Sejak masa reformasi, tahun 2000-an, wilayah Indonesia terus mengalami pemekaran, mulai dari tingkat yang terendah desa/kelurahan sampai pada tingkat provinsi. Sampai tahun 2010 ini, pemekaran wilayah Indonesia telah melahirkan 5 provinsi baru, sehingga menjadi 32 provinsi yang terdiri dari +498 kabupaten/kota. Di antara 498 kebupaten/kota tersebut beberapa kabupaten/kota merupakan Daerah Otonomi Baru (DOB) hasil pemekaran wilayah sejak masa reformasi. Hal ini karena untuk memenuhi persyaratan pembentukan provinsi baru, sehingga kabupaten/kota yang terbentuk kebanyakan berada pada wilayah provinsi baru dan atau di provinsi induk.
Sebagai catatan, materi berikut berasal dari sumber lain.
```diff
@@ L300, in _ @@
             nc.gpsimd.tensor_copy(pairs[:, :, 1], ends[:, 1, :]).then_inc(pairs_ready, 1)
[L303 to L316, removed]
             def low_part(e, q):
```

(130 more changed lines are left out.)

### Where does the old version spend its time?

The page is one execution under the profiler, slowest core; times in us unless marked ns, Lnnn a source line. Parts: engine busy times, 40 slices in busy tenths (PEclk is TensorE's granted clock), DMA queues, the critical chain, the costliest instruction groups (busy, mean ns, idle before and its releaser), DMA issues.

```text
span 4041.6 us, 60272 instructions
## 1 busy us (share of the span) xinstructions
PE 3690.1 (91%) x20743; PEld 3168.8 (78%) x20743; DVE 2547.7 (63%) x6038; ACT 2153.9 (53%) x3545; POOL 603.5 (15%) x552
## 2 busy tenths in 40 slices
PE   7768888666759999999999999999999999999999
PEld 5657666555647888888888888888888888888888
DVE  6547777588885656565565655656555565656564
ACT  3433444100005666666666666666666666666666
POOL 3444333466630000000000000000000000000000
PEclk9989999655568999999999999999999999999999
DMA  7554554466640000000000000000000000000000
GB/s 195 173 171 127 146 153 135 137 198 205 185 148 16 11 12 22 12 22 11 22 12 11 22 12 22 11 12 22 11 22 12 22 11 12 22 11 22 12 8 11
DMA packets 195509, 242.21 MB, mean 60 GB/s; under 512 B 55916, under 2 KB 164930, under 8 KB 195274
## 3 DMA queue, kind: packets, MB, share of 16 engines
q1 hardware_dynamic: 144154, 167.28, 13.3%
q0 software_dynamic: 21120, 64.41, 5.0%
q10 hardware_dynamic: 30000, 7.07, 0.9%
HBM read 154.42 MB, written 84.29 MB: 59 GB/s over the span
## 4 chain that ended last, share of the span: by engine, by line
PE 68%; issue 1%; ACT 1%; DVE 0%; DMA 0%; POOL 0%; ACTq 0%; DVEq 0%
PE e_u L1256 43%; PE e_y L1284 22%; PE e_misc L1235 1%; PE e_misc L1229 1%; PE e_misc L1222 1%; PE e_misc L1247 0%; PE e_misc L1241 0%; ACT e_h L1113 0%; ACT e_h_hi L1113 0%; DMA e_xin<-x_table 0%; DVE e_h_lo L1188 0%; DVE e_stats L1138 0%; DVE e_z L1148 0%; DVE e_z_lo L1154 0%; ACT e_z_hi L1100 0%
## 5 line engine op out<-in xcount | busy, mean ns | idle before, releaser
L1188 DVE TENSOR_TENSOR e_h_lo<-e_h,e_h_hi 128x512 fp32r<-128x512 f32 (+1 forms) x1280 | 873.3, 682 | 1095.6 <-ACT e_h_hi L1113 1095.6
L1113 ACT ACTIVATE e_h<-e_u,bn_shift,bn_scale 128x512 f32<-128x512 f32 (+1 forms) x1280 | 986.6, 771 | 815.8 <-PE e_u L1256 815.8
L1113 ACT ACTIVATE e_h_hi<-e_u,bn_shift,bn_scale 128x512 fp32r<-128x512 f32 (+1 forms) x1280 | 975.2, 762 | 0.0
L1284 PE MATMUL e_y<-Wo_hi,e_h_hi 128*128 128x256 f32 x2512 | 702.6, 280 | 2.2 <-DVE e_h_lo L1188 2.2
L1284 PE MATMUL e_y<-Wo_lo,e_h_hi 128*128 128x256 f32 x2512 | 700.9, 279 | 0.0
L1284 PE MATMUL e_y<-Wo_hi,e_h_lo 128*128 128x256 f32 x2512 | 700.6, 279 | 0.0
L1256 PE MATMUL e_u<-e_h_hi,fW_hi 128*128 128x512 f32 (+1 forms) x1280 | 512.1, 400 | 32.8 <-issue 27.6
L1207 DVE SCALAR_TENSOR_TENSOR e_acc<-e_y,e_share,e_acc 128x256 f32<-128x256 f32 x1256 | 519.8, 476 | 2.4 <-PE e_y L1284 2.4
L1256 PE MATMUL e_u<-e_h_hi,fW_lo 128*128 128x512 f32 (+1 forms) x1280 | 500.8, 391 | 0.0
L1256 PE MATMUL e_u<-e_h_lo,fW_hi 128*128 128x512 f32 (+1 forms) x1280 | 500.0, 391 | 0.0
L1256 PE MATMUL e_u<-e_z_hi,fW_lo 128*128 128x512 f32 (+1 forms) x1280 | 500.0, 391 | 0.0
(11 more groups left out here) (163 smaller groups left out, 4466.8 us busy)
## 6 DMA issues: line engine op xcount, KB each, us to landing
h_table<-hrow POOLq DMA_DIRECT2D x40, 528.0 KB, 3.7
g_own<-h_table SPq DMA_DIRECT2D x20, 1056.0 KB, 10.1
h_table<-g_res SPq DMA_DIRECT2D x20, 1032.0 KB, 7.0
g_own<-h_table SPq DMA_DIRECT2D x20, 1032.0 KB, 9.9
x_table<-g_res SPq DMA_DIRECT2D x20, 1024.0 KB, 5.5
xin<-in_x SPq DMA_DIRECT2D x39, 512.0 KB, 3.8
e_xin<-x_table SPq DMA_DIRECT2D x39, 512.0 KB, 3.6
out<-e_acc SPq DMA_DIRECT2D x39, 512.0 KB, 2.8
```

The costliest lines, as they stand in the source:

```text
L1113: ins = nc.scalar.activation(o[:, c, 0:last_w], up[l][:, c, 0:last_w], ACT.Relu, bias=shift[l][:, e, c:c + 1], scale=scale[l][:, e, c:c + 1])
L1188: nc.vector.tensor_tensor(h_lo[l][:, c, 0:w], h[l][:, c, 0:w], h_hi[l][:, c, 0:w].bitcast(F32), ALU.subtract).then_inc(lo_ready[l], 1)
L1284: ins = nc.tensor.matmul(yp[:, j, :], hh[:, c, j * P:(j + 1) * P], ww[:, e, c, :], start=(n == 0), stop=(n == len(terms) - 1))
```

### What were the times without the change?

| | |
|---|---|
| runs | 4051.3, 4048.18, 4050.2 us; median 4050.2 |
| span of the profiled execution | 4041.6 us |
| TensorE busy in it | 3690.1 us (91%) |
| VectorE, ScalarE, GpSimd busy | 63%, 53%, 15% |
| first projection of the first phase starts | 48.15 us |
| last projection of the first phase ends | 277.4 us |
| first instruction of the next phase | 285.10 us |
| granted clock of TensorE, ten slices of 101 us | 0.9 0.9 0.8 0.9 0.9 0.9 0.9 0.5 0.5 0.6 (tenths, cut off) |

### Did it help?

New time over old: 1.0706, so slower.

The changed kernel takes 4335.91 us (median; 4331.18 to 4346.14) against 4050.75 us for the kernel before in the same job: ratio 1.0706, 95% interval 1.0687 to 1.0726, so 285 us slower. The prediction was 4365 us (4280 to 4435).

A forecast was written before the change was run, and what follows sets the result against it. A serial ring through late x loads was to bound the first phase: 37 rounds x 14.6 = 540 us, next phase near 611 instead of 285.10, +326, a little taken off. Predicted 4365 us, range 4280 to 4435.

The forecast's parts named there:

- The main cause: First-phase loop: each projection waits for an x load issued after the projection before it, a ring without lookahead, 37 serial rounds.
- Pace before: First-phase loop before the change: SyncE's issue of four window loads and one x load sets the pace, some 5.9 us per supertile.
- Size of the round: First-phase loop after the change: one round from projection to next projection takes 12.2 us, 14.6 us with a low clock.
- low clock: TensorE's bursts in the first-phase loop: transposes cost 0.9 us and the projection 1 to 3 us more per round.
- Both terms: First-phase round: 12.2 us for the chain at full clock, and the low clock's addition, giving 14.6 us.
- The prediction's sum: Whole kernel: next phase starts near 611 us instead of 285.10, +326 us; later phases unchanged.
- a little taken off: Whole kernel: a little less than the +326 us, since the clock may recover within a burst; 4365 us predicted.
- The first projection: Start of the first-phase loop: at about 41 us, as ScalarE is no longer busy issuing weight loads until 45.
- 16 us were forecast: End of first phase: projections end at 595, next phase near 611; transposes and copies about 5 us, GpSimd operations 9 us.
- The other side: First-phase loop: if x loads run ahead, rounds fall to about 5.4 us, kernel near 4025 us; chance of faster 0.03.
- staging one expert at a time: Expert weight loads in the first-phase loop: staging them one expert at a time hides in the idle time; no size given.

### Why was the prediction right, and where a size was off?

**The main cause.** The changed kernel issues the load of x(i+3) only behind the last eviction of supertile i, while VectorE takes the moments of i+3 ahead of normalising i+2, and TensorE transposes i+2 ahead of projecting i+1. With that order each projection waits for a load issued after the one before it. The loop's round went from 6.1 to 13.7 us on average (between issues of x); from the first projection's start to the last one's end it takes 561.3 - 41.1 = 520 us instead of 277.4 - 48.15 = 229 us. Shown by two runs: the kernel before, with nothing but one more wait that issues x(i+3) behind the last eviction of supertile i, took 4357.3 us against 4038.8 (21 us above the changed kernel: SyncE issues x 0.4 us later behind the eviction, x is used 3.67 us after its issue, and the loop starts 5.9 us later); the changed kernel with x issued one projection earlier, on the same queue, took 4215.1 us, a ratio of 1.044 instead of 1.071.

Khusus pada daerah pemekaran, kebutuhan sumber daya alam bagi pembangunan infrastruktur sangat tinggi. Sumber daya alam ini mecakup juga kebutuhan ruang (spasial) yang terkadang berbenturan dengan fungsi ruang yang telah ditetapkan sebelumnya. Tulisan singkat ini mencoba mencari upaya pemenuhan kebutuhan ruang bagi daerah pemekaran, yang aman dan berkelanjutan. Aman secara peraturan perundang-undangan dan lingkungan serta berkelanjutan dalam mendukung pembangunan daerah pemekaran dan meningkatkan kesejahteran masyarakat.
Pemekaran Daerah
Pemekaran Daerah adalah pemecahan Daerah Propinsi, Daerah Kabupaten, dan Daerah Kota menjadi lebih dari satu Daerah. Dalam UU Nomor 32 Tahun 2004, tantang Pemerintah Daerah pasal 4 ayat (3) disebutkan bahwa pembentukan daerah baru dapat berupa penggabungan beberapa daerah atau bagian daerah yang bersandingan atau pemekaran dari satu daerah menjadi dua daerah atau lebih. Namun yang sering terjadi adalah pemekaran dari satu daerah menjadi dua daerah atau lebih. Sebagai contoh yang terjadi di Papua adalah :
- Pemekaran Provinsi Papua menjadi Provinsi Papua dan Papua Barat,
- Pemekaran Kabupaten Manokwari menjadi Kabupaten Manokwari, Kabupaten Teluk Wondama dan Kabupaten Teluk Bintuni,
- Pemekaran Kabupaten Sorong menjadi Kota Sorong, Kabupaten Sorong, Kabupaten Sorong Selatan, Kabupaten Raja Ampat.
Adapun penggabungan beberapa daerah menjadi satu daerah baru, berdasarkan pengamatan penulis belum pernah terjadi di Indonesia. Namun demikian berdasarkan UU Nomor 32 Tahun 2004, hal tersebut dapat dilakukan dan sangat mungkin terjadi.
Sesuai dengan UU Nomor 32 Tahun 2004 tersebut pembentukan daerah harus memenuhi syarat administratif, syarat teknis dan syarat fisik kewilayah. Syarat administrative maliputi persetujuan DPRD dan pemimpin daerah (gubernur/ bupati/walikota) dari daerah induk, serta rekomendasi Menteri Dalam Negeri. Untuk pembentukan provinsi baru harus ada persetujuan dari DPRD kabupaten/kota dan bupati/walikota yang akan menjadi cakupan wilayah provinsi (pasal 5 ayat (2) dan (3)).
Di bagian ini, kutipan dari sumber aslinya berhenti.